Without a stated principle, each adapter would answer this differently, and the core interfaces would accrete passthrough options that weaken the typed proto contract.

Decision

The EventBus is an internal protobuf bus. External message contracts are served at the adapter layer (or by publishing directly through an adapter), not by extending the core EventBus interfaces.

Concretely:

  1. EventBus.publish() stays protobuf-only. No wireFormat switch is introduced. Putting JSON (or any non-protobuf encoding) on the bus would force every subscriber, middleware, retry, and DLQ path to understand multiple wire formats, and would make RawEvent.payload ambiguous. protobuf-es toJson only solves the producer side; the consumer side would require format detection (content-sniffing), which the AMQP change already rejected as implicit magic that must fail loudly instead.

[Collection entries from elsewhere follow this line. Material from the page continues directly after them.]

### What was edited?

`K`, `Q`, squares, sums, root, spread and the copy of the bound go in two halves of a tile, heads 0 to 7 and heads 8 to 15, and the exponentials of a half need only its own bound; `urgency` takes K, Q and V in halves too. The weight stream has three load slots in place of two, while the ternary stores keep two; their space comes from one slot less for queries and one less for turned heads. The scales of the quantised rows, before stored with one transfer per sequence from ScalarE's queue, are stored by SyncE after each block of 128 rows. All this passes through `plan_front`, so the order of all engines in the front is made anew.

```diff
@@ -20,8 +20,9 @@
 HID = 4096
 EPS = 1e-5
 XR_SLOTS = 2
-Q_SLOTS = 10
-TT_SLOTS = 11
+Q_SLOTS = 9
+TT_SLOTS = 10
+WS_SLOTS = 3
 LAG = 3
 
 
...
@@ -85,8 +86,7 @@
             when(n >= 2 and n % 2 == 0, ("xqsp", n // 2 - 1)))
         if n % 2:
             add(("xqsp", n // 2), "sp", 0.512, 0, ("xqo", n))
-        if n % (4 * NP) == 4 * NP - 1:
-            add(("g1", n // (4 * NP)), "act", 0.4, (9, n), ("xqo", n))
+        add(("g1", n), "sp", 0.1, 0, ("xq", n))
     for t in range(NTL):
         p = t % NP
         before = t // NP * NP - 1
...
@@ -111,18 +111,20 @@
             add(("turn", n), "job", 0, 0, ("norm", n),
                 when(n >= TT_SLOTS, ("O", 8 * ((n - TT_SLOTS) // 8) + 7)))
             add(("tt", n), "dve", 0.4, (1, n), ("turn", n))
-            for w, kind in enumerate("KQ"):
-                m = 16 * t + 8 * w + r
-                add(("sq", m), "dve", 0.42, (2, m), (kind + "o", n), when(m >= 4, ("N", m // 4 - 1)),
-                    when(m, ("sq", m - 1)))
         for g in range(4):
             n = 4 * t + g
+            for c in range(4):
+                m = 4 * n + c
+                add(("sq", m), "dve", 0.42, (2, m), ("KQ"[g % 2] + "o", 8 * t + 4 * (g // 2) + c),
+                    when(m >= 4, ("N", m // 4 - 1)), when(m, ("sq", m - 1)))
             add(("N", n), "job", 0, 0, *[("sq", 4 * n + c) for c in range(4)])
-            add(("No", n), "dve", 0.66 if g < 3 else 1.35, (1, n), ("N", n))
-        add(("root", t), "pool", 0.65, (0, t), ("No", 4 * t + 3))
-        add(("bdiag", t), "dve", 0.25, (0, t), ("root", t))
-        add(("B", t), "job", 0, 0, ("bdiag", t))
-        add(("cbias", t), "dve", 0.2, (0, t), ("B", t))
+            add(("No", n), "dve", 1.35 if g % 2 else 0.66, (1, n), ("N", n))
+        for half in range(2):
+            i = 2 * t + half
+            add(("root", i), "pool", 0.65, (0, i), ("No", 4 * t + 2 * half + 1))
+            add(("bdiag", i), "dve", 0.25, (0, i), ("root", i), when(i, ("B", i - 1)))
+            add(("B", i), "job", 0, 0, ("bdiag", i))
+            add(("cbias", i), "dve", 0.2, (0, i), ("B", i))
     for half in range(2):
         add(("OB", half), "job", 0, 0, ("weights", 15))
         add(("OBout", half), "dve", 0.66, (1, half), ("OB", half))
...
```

  2. External contracts are produced through the adapter. When an application must emit JSON (or a partner's contentType) against an external contract, it serializes the bytes itself and publishes through the adapter, which controls the wire contentType and optional encode/decode transcoding. This is an outbound producer to a foreign system — it does not need the EventBus's typed routing, middleware, or DLQ.

  3. Core interfaces stay minimal; variability lives in adapter options. PublishOptions / RawSubscribeOptions are not extended with generic passthrough bags, declaration merging, or a viral EventBus<TAdapterOpts> generic. Contract variability that is genuinely whole-channel (the whole queue is JSON, the whole group reads a named queue) is expressed by adapter-level options (serialization, queueOverrides, topology). A future need for genuine per-message variability — if one ever arises with a concrete use case — would be added as typed options on a specific adapter's constructor, not on the core interface.

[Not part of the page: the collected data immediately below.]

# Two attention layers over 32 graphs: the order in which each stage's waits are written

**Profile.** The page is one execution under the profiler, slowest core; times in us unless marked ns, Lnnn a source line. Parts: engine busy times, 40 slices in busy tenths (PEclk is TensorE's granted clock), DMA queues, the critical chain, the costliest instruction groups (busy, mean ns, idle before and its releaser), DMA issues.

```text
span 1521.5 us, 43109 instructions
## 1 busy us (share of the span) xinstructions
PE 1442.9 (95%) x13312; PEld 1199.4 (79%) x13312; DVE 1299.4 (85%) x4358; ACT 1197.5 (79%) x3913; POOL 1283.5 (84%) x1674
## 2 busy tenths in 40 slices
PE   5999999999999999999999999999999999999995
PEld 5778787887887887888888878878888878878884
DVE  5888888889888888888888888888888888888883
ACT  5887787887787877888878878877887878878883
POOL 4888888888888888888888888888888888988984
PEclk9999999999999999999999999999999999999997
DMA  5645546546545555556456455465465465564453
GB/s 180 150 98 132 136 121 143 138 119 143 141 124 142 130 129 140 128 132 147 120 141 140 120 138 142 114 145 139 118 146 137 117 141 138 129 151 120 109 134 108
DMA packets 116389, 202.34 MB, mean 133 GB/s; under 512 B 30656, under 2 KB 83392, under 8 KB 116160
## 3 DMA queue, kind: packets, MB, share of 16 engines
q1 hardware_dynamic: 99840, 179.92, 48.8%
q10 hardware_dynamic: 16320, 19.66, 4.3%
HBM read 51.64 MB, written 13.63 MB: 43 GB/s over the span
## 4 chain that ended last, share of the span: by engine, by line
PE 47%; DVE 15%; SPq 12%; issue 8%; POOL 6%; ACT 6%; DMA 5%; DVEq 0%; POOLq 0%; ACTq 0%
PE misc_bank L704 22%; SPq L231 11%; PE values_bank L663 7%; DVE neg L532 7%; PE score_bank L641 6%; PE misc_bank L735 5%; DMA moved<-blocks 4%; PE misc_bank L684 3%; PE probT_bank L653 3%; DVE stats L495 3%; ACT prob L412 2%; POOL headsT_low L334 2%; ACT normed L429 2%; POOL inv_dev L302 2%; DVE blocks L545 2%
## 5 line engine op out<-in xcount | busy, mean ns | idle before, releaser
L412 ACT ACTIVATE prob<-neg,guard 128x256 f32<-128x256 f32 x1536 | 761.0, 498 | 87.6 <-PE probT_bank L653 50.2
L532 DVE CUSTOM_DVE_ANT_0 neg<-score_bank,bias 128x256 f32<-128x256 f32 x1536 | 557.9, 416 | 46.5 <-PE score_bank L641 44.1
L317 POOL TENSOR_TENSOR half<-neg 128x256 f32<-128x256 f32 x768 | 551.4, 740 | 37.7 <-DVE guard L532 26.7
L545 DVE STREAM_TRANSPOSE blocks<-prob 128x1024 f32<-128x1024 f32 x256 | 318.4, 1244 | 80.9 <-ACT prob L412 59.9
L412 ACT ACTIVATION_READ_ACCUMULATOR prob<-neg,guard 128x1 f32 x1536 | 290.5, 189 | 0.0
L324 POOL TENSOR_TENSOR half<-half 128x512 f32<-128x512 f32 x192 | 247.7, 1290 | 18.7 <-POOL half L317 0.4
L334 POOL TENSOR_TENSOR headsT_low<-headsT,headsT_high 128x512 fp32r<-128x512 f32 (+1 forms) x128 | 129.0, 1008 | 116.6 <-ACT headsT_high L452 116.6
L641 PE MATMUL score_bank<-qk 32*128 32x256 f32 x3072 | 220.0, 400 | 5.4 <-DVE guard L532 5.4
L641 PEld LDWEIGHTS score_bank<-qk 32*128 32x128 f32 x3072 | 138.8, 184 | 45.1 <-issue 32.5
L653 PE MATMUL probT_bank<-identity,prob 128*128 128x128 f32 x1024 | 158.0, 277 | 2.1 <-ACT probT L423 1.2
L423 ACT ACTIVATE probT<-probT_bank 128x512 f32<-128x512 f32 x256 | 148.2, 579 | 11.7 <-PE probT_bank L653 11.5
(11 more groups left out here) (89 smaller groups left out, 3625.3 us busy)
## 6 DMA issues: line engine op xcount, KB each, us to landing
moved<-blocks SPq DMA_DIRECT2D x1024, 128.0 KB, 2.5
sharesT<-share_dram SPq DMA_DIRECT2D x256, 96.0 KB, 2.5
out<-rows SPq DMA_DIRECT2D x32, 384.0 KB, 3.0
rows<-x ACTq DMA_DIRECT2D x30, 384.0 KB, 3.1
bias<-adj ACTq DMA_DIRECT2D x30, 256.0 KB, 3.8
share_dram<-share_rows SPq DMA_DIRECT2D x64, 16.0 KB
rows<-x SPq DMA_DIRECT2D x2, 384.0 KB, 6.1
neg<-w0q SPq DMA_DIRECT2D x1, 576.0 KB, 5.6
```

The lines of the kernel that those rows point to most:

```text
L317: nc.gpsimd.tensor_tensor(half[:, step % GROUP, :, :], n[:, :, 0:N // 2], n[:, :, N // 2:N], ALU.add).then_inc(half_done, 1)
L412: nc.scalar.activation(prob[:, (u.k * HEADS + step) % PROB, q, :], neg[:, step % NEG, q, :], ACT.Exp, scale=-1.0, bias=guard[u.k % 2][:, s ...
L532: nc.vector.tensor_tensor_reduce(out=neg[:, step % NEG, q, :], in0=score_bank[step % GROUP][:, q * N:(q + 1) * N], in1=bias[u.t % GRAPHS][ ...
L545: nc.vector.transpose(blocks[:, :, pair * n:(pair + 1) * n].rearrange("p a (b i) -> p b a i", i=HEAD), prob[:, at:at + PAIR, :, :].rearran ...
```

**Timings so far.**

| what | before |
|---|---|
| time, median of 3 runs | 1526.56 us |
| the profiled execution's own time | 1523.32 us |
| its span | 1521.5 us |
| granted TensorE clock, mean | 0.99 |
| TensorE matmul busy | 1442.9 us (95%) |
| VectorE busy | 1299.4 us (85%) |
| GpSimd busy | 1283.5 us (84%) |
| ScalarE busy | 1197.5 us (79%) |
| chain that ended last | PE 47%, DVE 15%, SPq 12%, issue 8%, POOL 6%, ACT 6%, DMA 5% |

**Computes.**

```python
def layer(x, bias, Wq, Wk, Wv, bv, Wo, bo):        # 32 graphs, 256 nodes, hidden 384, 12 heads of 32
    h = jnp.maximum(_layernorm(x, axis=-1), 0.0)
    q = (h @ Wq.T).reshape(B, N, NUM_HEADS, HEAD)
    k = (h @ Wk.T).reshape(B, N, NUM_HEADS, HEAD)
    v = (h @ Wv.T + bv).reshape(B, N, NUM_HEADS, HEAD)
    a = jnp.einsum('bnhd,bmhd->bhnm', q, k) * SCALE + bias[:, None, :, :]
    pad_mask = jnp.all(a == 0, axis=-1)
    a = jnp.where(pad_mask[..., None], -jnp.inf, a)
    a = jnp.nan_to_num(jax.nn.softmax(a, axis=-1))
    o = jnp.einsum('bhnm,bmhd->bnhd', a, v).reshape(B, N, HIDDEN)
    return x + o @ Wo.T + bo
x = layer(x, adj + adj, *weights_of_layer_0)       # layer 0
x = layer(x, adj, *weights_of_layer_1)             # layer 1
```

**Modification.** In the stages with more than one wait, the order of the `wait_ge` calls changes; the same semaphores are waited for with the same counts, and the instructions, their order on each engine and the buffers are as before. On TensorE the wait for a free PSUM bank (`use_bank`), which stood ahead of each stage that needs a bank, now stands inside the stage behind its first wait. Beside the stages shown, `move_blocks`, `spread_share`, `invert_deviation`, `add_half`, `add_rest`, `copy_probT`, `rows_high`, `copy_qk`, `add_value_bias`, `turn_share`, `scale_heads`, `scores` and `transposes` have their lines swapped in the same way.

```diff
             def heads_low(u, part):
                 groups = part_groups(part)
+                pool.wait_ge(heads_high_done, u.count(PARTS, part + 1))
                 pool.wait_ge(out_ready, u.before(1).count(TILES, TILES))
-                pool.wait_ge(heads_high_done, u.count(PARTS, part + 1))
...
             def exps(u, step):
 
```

  4. PublishOptions.sync is removed. It was a no-op across all four adapters: each already confirms publishes per-message (NATS PubAck, Kafka producer.send, Redis XADD, AMQP per-message broker ack with typed errors). A resolved publish() already means the broker accepted the message; there was no fire-and-forget mode to opt out of. Removed ahead of the first stable release.

Consequences

Positive

  • The internal bus keeps one wire format; subscribers, middleware, retry, and DLQ reason about exactly one payload shape.
  • Core EventAdapter / PublishOptions interfaces stay small and typed — no passthrough erosion across four heterogeneous adapters.
  • External-contract concerns (content type, topology, confirms, recovery) are isolated to the adapter that actually talks to the foreign broker.

Negative / Trade-offs

  • Direct adapter publishing bypasses EventBus middleware (producer-side retry / DLQ). For an external at-least-once producer this is compensated by the adapter's per-message confirms and typed error taxonomy (AmqpUnroutableError, AmqpPublishNackError, AmqpPublishTimeoutError, …), which let the application implement an "advance cursor after confirm" loop. This trade-off must be stated explicitly in the events-amqp guide.
  • Per-message wire-format variability is intentionally unsupported. If a real use case appears, it is added per-adapter, not retrofitted into the core interface.

Alternatives Considered

  • adapterOptions?: Record<string, unknown> passthrough on PublishOptions — rejected: kills type safety, silently ignores typos, becomes a junk drawer; contradicts the project's fail-fast discipline.
  • Module augmentation / declaration merging per adapter — rejected: fragile under tsup .d.ts compilation, augmentations from two adapters in one app collide, poor discoverability.
  • Generic EventBus<TAdapterOpts> — rejected: the generic goes viral through EventBusOptions, createServer({ eventBus }), and middleware for disproportionate cost.
  • wireFormat: "binary" | "json" on EventBus — rejected as an anti-feature (see Decision 1).